- **DATA TO PROCESS**:
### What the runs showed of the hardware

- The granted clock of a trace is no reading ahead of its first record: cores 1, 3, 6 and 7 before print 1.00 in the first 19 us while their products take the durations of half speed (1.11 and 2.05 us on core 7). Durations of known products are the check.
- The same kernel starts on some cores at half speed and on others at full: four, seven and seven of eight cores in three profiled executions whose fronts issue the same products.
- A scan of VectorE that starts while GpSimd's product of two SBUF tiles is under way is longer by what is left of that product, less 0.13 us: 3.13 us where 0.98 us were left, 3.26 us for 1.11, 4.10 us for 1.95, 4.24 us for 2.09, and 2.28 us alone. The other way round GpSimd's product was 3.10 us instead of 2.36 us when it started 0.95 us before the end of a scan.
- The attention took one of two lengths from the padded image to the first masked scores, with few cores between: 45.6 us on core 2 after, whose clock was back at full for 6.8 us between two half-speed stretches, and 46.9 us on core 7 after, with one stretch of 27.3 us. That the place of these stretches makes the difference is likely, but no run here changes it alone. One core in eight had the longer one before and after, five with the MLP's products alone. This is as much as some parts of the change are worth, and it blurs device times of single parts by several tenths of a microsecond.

- **ASSIGNMENT**:
The response should be an exact copy of the lines from the one with "- The granted" through the end of the data, with no other text.

- **ANSWER BOX**:
- The granted clock of a trace is no reading ahead of its first record: cores 1, 3, 6 and 7 before print 1.00 in the first 19 us while their products take the durations of half speed (1.11 and 2.05 us on core 7). Durations of known products are the check.
- The same kernel starts on some cores at half speed and on others at full: four, seven and seven of eight cores in three profiled executions whose fronts issue the same products.
- A scan of VectorE that starts while GpSimd's product of two SBUF tiles is under way is longer by what is left of that product, less 0.13 us: 3.13 us where 0.98 us were left, 3.26 us for 1.11, 4.10 us for 1.95, 4.24 us for 2.09, and 2.28 us alone. The other way round GpSimd's product was 3.10 us instead of 2.36 us when it started 0.95 us before the end of a scan.
- The attention took one of two lengths from the padded image to the first masked scores, with few cores between: 45.6 us on core 2 after, whose clock was back at full for 6.8 us between two half-speed stretches, and 46.9 us on core 7 after, with one stretch of 27.3 us. That the place of these stretches makes the difference is likely, but no run here changes it alone. One core in eight had the longer one before and after, five with the MLP's products alone. This is as much as some parts of the change are worth, and it blurs device times of single parts by several tenths of a microsecond.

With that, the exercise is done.